Google Colab + OpenAI Whisper API
Google Colab is a free cloud service that allows you to run Python programs through a web interface. It is built on the Jupyter Notebook platform. While it primarily supports Python, R can be used with additional setup.
This only works for Transcription. It does not support diarization.
- Record the audio, somehow. I use a voice recorder program on my phone.
- Save the audio file to Google Drive. Note the folder you saved it into.
- Open up Google Colab and create a new notebook. You have to set up this account before you can open up Colab files as well.
- Start with installing and configuring the software needed:
!pip install git+https://github.com/openai/whisper.git
!sudo apt update && sudo apt install ffmpeg
- Click the “Run Cell” icon to the left. Alternatively press Ctrl + Enter.
- Click + Code after Whisper and ffmpeg are installed
- It will say “completed at <time>” on the bottom of the screen.
- Note: You will type in the command to run in step 10.
- Connect Colab to Google Drive. On the far left side, look for the folder icon:
- In the Files section, click on the Mount Drive option for Google Drive:
- Note: the first time you try to mount Google drive you will have to run a short script to mount it. When you click on the google drive icon, it prompts you to run it. No other work needed, and it is all automatic. (besides clicking run to start it).

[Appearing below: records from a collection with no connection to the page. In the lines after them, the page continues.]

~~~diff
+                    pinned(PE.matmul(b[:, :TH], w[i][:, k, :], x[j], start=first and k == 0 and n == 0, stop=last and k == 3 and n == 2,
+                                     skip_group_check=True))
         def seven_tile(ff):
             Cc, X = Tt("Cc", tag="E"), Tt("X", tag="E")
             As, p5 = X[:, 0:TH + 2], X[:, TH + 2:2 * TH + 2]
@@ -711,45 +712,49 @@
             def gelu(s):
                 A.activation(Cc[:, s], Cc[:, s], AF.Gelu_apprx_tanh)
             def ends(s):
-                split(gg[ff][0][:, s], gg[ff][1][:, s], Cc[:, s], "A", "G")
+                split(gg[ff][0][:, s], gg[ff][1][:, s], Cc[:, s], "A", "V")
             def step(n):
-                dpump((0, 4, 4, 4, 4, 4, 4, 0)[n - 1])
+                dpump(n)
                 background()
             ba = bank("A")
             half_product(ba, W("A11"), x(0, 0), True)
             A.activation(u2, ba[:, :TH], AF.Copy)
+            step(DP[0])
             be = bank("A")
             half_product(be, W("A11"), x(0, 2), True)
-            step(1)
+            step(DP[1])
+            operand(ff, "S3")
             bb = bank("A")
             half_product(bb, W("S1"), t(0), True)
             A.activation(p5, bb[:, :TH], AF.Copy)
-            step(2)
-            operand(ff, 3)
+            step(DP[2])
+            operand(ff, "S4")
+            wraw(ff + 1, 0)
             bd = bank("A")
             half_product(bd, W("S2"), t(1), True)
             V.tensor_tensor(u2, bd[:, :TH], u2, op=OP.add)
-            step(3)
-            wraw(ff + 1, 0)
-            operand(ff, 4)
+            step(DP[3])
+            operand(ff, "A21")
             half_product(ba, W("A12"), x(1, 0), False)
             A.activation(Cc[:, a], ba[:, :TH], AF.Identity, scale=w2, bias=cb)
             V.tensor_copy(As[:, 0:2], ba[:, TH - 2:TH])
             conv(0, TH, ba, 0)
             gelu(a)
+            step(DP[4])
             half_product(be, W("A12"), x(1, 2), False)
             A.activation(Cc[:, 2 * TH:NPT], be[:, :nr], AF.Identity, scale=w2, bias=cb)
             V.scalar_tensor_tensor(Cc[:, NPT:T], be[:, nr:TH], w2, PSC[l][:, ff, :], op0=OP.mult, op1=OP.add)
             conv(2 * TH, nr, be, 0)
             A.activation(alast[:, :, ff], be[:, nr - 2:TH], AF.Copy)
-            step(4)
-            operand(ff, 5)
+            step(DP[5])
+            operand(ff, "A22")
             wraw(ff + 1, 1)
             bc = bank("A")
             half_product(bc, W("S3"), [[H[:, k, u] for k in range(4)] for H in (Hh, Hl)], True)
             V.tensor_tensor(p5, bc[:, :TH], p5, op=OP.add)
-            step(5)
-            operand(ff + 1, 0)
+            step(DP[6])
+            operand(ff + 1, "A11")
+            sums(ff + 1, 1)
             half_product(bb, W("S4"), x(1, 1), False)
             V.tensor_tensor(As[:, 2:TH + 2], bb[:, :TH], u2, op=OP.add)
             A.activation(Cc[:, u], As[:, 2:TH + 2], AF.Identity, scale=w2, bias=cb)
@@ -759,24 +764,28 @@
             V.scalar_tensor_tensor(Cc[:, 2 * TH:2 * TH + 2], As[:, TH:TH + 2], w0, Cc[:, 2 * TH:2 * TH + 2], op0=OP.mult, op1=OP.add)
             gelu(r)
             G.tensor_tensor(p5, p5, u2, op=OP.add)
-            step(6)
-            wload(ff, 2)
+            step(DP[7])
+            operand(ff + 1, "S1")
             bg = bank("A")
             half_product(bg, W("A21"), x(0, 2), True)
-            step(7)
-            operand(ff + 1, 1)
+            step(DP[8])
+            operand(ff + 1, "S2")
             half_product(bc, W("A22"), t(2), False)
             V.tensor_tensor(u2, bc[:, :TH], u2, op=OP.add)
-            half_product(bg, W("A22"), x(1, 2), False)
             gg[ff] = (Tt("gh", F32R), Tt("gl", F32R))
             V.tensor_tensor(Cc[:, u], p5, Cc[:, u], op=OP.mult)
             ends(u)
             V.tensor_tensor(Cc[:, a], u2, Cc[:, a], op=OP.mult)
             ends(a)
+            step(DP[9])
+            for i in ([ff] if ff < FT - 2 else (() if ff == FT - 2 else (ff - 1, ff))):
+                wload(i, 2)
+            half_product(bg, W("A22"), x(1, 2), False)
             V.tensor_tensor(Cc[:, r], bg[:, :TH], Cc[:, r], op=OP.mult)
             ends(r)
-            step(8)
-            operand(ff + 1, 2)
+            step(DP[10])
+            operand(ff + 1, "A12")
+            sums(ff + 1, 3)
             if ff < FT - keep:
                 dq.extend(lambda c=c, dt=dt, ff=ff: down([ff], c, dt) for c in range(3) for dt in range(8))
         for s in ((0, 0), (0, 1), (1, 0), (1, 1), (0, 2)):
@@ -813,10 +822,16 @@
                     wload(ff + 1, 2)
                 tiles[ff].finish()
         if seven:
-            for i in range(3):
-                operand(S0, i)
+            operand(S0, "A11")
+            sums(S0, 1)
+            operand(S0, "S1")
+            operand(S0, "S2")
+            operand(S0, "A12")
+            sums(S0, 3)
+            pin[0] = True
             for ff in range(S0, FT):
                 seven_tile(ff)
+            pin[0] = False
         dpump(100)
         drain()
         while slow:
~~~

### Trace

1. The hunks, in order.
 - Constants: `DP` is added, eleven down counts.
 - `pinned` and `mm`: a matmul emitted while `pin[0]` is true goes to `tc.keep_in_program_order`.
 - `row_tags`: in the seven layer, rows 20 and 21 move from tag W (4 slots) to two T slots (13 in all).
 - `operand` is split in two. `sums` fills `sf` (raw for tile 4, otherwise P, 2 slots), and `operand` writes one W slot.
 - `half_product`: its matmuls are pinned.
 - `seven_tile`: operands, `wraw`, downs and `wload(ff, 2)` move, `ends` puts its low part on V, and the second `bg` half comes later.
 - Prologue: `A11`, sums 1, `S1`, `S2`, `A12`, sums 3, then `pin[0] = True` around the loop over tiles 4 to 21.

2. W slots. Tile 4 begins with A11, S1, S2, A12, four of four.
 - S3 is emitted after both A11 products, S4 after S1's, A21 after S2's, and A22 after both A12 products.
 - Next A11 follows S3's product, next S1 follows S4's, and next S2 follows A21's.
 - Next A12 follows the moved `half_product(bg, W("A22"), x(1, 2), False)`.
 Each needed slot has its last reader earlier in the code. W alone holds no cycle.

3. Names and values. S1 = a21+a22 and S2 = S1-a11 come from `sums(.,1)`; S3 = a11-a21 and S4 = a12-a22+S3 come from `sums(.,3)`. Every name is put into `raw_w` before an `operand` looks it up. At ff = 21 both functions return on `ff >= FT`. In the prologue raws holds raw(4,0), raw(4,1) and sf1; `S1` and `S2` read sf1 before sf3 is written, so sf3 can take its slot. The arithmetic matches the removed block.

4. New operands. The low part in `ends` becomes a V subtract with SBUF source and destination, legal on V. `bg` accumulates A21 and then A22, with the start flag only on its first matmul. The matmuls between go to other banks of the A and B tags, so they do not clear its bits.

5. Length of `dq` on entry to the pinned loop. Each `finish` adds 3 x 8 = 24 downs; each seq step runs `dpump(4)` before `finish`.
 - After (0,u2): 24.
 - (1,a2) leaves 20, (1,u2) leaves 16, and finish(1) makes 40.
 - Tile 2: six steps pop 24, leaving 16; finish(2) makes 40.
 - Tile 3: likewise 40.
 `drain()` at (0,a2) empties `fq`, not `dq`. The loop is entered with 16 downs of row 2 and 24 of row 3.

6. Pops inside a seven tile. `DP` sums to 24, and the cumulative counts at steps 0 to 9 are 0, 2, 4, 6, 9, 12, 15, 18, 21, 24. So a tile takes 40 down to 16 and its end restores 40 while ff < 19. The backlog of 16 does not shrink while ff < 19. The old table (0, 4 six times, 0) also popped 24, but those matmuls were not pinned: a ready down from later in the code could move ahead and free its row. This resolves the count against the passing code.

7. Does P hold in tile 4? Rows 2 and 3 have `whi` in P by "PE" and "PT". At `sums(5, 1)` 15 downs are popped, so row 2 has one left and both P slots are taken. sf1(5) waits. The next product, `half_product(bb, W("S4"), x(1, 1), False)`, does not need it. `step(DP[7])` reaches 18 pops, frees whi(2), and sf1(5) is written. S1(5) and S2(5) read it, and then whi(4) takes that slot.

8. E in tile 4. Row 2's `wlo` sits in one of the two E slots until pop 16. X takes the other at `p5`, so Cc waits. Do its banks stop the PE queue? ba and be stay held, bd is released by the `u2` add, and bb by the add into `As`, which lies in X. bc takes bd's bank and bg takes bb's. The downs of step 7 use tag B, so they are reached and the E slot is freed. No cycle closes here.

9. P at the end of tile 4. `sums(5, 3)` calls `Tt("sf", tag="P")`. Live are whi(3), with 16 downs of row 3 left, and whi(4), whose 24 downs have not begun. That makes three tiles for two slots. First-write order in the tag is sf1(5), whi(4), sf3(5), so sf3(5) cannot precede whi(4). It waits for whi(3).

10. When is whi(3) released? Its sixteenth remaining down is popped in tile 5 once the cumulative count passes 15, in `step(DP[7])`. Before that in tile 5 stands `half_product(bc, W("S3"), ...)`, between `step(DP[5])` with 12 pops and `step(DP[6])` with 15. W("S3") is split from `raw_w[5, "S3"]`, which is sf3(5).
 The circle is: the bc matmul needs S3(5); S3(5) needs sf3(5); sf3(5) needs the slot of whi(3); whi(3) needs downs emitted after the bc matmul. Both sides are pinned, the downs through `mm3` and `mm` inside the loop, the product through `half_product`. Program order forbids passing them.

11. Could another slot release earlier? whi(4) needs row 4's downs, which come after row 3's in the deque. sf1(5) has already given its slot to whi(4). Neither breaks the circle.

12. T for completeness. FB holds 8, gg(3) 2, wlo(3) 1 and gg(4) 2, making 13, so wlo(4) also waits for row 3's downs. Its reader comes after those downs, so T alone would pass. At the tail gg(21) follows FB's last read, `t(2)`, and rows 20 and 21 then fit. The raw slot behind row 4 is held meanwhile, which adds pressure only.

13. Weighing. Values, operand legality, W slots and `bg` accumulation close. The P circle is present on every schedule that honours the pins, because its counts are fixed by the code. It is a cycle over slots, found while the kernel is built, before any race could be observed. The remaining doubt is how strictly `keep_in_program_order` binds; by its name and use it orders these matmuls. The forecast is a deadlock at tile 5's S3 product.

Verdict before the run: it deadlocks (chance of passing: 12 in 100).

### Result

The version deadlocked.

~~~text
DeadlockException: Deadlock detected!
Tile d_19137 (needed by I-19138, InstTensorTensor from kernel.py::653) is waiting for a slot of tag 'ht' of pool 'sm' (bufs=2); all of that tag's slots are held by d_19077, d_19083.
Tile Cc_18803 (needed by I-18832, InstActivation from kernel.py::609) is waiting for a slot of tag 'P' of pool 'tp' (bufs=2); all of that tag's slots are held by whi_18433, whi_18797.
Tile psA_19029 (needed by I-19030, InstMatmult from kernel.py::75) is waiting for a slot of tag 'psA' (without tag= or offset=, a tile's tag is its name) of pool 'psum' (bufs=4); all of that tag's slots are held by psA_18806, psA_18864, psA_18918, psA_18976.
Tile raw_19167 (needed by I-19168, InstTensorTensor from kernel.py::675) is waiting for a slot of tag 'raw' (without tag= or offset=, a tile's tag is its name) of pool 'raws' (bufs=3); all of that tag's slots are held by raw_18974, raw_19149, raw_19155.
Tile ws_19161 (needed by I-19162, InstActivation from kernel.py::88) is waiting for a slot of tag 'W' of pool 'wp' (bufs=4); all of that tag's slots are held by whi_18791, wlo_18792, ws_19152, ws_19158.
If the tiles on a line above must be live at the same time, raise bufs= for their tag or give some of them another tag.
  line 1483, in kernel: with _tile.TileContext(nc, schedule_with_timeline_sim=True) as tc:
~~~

- It will prompt you for permissions to access drive at this point.
- Type in the whisper command now: !whisper –language en “. That will create double quotes to paste the file path into. You will run this in step 12.
- Without — language en it looks at the start of the file for what language to use and it uses the first 30 seconds of the file to discover the language.
- This adds time to completing the task.
- Click on Drive, then My Drive, and then look for the file you want transcribed. Click the 3 dots at the end of the file name and click “Copy Path”.
- Paste the path in the double double quotes after !whisper. It will look like this:
!whisper “/content/drive/MyDrive/AI/test audio file.mp3”
- Click the “Run Cell” icon again, or press Ctrl + Enter.
- It takes a little while to run, and when it is done the text is in the console. Highlight the output you want, copy it (ctrl+c) and then paste it into a document.
- I have also created a tutorial that has these steps already in it.
NOTES on Whisper: This can take a while. Especially for LARGE files. Even a small file, less than 20 seconds can take minutes to run. My example file is 16 seconds and it took 2 minutes and 30 seconds to complete. With –-language en it took 1 min 38 seconds.
I recommend adding the –language tag.
You can find out more about the Whisper API here: https://platform.openai.com/docs/guides/speech-to-text/ . You can find out about the languages it works with as well as options you can set for timestamps. It also talks about breaking up longer/larger audio into 25MB chunks.
The Whisper API FAQ is here: https://help.openai.com/en/articles/7031512-whisper-audio-api-faq
Both these tools have their sweet spots. Google AI Studio is perfect when you need something quick and cloud-based, while OpenAI Whisper through Colab gives you more control and can handle trickier audio files. Choose what works best for your needs, and say goodbye to manual transcription headaches.
A quick heads-up: AI transcription technology keeps getting better by the day. While these tools are solid choices right now, keep an eye out for updates and new features. That’s the beauty of living in the AI age – there’s always something new and improved around the corner.